Right about now I should be on the last leg of my homeward trek from Orlando, Fla after completely dominating all comers in the Jeopardy! interview and tournament, thus assuring myself of a chance to show both “Watson” and one Mr. Ken Jennings just who’s the smartest one of all.
But I’m not.
This guy who, speaking for him and his mates, once claimed to “be more famous than Jesus” once said, “Life is what happens while you’re making other plans.” That’s pretty much what happened to my Jeopardy! tryout. My Budge is still a lot dizzy, even though she has returned to work. She cannot possibly drive, nor would I even consider leaving her if she was in less than perfect health.
In the interest of complete transparency, however, I confess that she and I had decided I was not going down to Orlando anyway about three days before she had her run-in with the vertigo gremlin. I actually had emailed the contact in Orlando to let them know I wasn’t coming not too long before Budge called me to her side and proceeded to get so violently sick. Her vertigo was just proof positive to me that I wasn’t meant to be in sunny central Florida today.
The main reason I bowed out of the selection process was a simple one — money, or rather the serious lack thereof. Even before being presented with a preposterous $12,000.oo hospital bill (which will be the subject of an upcoming RANT, believe me) the fuel cost was a big roadblock to the trip. See, Disneytown is somewhere between “that’s a long ride” and “good lord, what was I thinking?” in distance from our home. We had figured it would take three tankfuls of petrol – at minimum – to make the round trip. With the current obscenely greedy speculator driven price of gas hovering around $3.50 a gallon, one tank in my beloved Element costs nigh on $50. Even my mathematically challenged brain can figure out that’s $150, and that’s just gas. By the time we tacked on a hotel room, since Budge and Mama both put the kibosh on me driving down and turning right around to come home, and food — well, it just wasn’t happening.

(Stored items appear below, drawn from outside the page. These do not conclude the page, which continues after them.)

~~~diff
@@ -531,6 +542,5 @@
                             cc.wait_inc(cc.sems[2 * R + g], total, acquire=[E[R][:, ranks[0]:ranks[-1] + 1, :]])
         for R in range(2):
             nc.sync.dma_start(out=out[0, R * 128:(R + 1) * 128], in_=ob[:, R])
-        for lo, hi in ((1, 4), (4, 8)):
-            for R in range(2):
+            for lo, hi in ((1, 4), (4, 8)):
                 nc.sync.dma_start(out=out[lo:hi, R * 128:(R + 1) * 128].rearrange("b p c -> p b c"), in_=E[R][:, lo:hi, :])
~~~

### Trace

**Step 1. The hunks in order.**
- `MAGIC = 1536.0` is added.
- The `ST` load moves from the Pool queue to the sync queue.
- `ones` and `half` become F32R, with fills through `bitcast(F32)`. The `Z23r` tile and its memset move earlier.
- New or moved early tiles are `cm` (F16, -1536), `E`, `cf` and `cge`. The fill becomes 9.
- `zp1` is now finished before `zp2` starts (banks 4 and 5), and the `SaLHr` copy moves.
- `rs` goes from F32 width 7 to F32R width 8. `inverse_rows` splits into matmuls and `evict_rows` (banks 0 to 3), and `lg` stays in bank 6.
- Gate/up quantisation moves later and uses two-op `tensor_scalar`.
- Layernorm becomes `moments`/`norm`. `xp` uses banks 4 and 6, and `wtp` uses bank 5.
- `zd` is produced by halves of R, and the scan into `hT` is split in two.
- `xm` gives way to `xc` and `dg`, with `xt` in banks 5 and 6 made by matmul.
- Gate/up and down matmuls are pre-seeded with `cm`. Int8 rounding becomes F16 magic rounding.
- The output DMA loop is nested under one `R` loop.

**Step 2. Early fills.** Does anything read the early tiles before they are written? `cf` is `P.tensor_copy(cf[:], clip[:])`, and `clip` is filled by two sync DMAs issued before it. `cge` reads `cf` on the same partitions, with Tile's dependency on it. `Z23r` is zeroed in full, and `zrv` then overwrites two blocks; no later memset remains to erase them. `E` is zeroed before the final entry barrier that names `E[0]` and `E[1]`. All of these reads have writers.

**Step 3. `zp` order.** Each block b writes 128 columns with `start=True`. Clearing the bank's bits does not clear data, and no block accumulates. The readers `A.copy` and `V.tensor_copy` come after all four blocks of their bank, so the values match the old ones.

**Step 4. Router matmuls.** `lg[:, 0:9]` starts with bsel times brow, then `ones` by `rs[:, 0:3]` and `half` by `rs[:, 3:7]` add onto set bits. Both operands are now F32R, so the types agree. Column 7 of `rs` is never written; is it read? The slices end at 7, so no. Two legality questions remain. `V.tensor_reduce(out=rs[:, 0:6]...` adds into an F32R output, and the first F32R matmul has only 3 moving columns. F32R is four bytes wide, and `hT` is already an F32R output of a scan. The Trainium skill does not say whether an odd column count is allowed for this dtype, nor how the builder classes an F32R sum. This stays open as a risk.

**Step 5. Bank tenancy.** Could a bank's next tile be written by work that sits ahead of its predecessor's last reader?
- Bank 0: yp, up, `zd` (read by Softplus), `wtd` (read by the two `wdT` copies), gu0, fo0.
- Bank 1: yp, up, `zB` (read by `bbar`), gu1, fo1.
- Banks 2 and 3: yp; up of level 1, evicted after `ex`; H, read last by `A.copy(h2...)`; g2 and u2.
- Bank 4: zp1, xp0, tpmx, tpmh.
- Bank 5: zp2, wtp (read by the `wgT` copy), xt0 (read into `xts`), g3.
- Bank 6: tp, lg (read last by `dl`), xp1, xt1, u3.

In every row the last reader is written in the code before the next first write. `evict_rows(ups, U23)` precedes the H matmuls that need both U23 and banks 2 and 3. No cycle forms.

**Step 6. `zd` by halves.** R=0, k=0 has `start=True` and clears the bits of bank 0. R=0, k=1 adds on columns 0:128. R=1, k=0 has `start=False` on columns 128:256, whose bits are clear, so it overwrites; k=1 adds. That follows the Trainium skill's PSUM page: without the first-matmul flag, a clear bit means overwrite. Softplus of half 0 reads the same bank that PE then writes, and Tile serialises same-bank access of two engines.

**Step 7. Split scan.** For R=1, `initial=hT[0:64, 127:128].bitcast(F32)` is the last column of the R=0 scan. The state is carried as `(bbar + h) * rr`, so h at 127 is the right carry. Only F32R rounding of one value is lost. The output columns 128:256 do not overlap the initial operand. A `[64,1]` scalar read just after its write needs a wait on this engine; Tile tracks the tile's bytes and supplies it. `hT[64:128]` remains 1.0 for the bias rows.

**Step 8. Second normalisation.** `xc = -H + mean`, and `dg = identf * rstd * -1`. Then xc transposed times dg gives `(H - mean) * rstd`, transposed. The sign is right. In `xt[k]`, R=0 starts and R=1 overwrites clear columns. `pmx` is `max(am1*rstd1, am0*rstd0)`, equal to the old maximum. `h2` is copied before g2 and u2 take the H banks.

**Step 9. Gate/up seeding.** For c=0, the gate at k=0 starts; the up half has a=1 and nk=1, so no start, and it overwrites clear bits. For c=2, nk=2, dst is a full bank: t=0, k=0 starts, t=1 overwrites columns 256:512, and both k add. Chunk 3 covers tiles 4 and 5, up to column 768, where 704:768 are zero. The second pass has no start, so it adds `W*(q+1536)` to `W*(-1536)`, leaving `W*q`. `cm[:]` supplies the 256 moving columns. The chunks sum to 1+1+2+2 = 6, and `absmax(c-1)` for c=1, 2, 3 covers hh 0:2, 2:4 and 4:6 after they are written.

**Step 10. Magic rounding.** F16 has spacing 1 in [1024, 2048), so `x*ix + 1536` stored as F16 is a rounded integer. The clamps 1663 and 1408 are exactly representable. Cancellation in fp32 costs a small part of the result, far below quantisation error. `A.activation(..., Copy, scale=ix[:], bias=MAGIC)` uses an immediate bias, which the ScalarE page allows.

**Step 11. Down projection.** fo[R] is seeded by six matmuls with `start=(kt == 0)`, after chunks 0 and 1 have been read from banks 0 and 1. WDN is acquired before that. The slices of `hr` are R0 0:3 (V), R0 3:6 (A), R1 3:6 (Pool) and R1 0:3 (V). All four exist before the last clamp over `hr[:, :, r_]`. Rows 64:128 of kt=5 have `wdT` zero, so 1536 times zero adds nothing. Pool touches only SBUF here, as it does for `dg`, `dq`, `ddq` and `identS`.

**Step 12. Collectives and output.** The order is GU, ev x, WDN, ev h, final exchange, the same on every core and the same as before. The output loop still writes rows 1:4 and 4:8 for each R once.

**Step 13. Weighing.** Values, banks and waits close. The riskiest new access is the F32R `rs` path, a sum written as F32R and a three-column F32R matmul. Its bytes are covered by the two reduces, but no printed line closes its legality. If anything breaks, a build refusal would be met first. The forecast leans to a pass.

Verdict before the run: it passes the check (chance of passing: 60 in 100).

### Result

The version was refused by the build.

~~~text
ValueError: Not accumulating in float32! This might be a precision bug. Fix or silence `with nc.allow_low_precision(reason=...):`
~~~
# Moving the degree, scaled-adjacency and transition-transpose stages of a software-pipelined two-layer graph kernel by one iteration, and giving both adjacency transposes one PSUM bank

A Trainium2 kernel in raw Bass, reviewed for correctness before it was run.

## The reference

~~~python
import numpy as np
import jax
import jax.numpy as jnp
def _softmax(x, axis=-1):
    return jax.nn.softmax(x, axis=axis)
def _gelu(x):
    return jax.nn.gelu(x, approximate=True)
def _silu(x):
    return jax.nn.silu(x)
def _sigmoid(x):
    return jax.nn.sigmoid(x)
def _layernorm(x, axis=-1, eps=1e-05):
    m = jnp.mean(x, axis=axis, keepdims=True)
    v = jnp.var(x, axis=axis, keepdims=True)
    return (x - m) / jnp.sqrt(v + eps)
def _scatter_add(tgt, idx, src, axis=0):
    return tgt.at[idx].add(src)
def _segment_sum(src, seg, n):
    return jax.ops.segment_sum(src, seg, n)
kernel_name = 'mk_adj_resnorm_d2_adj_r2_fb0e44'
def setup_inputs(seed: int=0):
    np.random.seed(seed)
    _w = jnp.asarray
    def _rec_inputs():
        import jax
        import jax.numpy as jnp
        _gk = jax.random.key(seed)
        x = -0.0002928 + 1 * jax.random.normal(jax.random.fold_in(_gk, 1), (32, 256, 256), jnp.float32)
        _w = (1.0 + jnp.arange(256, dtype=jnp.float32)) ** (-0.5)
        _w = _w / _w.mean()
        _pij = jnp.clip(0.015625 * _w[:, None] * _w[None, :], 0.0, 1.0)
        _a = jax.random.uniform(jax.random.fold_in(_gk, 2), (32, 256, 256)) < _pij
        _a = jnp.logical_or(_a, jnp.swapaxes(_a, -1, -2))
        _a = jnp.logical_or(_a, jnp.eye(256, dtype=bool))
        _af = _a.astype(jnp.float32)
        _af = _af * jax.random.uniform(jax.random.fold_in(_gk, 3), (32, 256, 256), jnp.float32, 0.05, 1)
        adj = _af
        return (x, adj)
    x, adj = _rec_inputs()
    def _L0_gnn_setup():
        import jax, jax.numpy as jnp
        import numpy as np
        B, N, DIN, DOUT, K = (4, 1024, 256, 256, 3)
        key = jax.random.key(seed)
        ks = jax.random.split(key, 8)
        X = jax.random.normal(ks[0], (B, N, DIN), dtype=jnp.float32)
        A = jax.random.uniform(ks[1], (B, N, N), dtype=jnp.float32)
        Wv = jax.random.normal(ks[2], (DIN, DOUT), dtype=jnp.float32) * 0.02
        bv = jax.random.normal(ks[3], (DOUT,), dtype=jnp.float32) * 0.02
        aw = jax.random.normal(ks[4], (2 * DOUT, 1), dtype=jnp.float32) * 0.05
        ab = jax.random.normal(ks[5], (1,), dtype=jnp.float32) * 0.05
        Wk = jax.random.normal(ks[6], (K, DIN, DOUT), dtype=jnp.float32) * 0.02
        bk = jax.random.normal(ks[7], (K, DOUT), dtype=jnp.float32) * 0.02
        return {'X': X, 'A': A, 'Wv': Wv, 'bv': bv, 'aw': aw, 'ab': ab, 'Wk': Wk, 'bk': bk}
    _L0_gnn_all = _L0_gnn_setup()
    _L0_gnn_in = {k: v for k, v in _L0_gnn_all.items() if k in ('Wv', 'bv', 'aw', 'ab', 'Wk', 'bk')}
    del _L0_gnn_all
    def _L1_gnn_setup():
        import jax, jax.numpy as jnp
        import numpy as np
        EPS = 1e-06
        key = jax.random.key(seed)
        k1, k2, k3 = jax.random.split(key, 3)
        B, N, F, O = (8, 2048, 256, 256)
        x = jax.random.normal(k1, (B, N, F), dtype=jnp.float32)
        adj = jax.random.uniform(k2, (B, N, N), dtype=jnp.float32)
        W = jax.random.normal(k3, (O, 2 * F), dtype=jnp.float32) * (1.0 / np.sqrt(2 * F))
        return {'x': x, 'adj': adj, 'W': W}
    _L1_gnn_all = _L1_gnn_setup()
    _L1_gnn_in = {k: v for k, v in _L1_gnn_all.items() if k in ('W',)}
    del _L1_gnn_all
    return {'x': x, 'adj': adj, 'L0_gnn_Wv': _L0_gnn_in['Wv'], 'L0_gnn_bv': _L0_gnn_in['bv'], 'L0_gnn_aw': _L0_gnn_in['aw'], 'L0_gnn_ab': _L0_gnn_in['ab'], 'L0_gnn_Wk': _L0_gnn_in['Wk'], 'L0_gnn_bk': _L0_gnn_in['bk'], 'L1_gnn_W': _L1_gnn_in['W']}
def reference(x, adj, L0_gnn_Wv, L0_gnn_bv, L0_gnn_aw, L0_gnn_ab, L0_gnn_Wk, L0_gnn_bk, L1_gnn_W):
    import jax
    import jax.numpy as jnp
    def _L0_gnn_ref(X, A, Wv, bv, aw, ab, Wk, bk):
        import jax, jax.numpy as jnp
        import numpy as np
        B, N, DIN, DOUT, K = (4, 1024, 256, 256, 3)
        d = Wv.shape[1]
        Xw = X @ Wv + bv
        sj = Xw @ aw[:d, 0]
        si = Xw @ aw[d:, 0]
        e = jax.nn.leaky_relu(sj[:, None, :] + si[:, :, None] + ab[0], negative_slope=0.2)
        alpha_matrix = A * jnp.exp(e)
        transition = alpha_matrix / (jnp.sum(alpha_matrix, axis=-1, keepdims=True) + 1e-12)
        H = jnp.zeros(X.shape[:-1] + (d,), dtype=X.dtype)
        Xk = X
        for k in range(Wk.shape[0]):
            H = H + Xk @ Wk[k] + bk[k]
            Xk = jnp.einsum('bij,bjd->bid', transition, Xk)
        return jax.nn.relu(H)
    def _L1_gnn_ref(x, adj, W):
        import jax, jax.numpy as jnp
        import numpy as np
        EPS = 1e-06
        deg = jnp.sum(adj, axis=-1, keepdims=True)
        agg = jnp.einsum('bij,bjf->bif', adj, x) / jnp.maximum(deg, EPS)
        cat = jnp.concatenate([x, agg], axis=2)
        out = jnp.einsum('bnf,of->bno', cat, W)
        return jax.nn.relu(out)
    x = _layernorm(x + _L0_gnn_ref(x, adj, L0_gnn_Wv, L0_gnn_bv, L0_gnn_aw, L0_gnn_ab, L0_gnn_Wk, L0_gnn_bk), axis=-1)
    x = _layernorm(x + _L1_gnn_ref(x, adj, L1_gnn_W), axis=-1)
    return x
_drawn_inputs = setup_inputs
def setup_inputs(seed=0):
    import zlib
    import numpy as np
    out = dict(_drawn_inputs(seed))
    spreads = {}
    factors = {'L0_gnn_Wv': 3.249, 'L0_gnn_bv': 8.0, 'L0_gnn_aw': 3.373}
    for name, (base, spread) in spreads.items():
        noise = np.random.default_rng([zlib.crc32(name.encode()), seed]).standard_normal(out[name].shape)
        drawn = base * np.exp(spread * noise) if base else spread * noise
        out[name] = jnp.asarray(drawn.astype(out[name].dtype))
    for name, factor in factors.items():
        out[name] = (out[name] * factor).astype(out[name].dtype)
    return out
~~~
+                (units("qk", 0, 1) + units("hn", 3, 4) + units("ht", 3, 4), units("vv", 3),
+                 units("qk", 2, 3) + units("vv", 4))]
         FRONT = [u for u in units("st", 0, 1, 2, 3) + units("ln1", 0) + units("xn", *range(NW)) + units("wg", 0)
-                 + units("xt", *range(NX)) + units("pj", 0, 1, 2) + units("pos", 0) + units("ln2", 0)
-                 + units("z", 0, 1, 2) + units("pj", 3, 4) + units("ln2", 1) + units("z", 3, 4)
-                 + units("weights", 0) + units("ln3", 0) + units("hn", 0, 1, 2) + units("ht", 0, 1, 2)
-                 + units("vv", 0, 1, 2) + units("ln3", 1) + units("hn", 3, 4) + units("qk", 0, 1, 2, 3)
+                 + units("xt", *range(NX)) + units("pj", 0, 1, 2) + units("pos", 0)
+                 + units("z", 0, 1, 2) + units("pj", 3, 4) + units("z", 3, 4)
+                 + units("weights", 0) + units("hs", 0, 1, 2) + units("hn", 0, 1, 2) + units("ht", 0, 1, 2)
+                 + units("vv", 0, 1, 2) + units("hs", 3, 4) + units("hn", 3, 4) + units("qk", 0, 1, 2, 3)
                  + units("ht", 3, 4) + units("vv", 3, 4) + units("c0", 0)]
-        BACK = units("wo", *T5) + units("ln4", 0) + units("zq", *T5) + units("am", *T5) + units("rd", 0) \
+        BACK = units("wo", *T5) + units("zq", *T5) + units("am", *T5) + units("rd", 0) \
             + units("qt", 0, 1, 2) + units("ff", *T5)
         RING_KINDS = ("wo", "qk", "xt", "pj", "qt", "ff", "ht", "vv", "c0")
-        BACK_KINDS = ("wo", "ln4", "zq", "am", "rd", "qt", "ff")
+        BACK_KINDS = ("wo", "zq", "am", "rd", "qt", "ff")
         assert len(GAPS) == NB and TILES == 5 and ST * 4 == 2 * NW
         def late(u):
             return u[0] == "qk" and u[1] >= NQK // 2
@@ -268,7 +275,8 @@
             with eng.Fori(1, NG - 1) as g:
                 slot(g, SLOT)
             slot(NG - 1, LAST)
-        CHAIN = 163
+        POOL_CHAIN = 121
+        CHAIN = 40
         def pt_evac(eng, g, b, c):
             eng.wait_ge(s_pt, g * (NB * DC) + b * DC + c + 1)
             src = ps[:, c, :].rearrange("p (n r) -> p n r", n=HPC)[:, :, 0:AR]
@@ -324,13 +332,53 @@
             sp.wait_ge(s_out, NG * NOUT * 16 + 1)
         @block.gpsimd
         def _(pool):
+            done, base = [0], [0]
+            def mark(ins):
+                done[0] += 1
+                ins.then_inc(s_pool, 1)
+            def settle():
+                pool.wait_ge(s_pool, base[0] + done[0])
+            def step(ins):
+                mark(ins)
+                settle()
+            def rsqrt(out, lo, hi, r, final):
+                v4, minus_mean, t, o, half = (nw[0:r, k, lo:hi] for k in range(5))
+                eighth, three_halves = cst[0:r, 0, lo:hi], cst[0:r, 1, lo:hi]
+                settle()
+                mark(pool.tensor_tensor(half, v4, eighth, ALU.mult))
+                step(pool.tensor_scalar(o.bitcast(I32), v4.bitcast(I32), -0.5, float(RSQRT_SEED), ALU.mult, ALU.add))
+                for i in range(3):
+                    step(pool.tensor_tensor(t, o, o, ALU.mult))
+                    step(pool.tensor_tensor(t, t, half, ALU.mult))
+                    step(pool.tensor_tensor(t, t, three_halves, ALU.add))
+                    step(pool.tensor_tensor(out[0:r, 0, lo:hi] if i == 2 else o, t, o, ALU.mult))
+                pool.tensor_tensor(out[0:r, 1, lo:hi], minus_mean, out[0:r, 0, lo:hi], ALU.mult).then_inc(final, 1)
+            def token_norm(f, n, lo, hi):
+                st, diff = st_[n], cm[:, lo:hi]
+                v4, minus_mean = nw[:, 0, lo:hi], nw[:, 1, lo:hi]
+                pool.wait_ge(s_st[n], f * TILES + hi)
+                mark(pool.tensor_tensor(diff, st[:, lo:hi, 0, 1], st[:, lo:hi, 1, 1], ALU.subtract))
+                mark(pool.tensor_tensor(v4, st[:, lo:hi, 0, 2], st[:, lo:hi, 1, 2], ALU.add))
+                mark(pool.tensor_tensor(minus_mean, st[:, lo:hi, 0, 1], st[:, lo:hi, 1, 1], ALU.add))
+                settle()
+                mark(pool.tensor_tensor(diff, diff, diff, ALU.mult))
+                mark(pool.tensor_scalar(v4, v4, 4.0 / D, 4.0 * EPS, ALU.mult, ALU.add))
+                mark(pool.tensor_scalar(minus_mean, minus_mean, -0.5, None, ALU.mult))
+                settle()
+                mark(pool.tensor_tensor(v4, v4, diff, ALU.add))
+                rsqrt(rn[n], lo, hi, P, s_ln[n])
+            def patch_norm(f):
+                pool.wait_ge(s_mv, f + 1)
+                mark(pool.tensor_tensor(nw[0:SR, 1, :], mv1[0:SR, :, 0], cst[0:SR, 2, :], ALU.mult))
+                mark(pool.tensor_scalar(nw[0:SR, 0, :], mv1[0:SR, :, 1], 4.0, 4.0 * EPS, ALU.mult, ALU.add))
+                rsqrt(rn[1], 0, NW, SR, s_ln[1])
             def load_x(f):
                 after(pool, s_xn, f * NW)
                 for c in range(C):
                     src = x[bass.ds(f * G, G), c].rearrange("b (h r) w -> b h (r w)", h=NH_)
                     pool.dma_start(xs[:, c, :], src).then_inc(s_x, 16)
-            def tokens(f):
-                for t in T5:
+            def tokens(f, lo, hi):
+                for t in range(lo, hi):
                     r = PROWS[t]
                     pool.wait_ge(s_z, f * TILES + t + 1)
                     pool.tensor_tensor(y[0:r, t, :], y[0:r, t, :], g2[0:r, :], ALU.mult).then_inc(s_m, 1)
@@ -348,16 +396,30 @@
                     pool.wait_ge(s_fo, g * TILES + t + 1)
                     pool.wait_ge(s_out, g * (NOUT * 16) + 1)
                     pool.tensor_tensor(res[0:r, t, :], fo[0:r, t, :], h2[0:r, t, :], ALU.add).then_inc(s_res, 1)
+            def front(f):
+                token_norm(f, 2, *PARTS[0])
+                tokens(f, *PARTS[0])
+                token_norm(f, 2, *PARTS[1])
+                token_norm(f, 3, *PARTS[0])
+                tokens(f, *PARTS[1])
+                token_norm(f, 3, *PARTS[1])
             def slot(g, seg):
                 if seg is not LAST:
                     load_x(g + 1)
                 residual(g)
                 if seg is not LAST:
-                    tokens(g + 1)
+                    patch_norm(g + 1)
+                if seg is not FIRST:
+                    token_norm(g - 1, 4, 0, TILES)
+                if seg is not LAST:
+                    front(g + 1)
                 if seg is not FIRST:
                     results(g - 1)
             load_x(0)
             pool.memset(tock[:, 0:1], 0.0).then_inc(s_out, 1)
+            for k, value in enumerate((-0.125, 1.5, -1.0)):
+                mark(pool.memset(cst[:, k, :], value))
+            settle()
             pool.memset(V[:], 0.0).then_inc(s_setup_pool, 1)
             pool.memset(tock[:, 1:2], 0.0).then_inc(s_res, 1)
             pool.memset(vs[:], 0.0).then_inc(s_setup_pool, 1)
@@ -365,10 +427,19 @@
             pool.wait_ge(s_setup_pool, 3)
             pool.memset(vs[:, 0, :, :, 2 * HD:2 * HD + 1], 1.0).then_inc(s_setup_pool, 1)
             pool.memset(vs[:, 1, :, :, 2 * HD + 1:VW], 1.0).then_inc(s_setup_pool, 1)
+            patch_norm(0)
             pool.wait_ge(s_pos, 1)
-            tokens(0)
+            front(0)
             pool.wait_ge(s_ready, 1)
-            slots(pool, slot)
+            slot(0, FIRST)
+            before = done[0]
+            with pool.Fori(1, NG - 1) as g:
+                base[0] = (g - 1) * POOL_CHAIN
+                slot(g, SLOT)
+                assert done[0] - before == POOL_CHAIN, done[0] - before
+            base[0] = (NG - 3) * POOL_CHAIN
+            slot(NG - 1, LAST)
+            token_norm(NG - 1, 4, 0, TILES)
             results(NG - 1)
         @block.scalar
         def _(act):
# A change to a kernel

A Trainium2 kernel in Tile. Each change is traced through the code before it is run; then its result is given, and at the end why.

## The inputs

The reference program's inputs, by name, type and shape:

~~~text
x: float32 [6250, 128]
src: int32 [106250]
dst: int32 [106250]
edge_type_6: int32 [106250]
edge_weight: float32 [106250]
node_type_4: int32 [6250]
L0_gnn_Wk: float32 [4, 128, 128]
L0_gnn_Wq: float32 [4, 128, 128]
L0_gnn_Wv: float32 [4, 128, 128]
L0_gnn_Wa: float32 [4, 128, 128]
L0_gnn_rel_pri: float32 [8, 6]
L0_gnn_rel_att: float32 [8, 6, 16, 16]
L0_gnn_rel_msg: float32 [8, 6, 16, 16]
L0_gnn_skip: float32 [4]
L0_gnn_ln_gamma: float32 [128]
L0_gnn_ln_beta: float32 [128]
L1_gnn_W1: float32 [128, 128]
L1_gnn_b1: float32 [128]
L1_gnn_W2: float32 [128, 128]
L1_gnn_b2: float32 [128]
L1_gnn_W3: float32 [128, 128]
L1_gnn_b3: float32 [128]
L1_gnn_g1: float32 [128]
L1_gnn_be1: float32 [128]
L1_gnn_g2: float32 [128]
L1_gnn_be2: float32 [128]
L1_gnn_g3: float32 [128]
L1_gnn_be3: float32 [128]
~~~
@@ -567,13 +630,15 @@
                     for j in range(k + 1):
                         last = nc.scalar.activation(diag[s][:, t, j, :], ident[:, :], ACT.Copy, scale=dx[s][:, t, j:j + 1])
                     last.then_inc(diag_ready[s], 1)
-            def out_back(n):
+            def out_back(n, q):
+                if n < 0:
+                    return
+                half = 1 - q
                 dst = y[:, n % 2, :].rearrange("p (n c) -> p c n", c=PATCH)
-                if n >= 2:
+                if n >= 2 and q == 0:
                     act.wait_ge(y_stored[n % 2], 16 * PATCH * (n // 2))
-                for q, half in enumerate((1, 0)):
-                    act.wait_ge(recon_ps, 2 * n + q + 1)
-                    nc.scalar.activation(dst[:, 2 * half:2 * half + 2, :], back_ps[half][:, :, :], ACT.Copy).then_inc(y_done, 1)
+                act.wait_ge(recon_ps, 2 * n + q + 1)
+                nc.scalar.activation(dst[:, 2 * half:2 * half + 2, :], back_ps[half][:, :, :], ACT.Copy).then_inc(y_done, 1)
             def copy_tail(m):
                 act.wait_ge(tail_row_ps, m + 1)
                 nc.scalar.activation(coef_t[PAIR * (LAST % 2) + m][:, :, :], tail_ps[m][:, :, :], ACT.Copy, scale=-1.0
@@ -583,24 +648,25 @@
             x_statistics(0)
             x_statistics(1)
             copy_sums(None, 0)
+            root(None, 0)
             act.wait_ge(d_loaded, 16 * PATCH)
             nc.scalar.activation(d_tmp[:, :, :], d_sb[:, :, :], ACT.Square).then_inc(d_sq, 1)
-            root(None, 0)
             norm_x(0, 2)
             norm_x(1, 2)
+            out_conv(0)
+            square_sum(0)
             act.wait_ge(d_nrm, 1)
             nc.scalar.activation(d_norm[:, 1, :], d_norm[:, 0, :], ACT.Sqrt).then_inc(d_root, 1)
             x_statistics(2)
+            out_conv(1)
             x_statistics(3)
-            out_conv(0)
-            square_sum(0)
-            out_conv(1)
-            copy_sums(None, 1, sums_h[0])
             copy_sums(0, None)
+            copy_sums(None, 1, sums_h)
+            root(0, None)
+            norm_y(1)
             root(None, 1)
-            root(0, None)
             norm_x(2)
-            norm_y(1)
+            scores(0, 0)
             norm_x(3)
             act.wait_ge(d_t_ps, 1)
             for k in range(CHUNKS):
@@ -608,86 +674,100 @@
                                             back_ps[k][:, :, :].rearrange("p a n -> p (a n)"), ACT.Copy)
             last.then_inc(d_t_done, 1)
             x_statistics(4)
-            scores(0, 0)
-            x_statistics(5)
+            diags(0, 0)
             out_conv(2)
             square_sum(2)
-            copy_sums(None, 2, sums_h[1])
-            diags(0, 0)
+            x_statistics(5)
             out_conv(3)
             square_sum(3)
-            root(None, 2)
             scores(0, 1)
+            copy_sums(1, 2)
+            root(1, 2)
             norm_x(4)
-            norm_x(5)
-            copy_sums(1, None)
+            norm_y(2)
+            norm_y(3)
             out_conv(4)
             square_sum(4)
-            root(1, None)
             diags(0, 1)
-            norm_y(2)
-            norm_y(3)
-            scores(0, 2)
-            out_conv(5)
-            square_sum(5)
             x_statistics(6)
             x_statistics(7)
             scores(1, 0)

Then there’s the part about the tryout that the television executives don’t tell you when you pass the online test, but rather wait until you are all pumped about getting on the show. If I had aced the tryout and the interview (and I see no reason why I shouldn’t have) and been invited to the show, I would have been solely responsible for getting myself out to Holly-weird where — per Jeopardy! emails — I would be required to remain for five days WITH NO GUARANTEE of being on the show AT ALL.
Let me run that by you again. I’d have to get to one of the most expensive cities in California and stay for A WEEK paying for a hotel, food, and the occasional excursion to fend off hotel cabin fever to MAYBE get a shot at POSSIBLY being a contestant. So what would have happened if the five days came and went and I didn’t get on the show? I’d have to get back home — somehow.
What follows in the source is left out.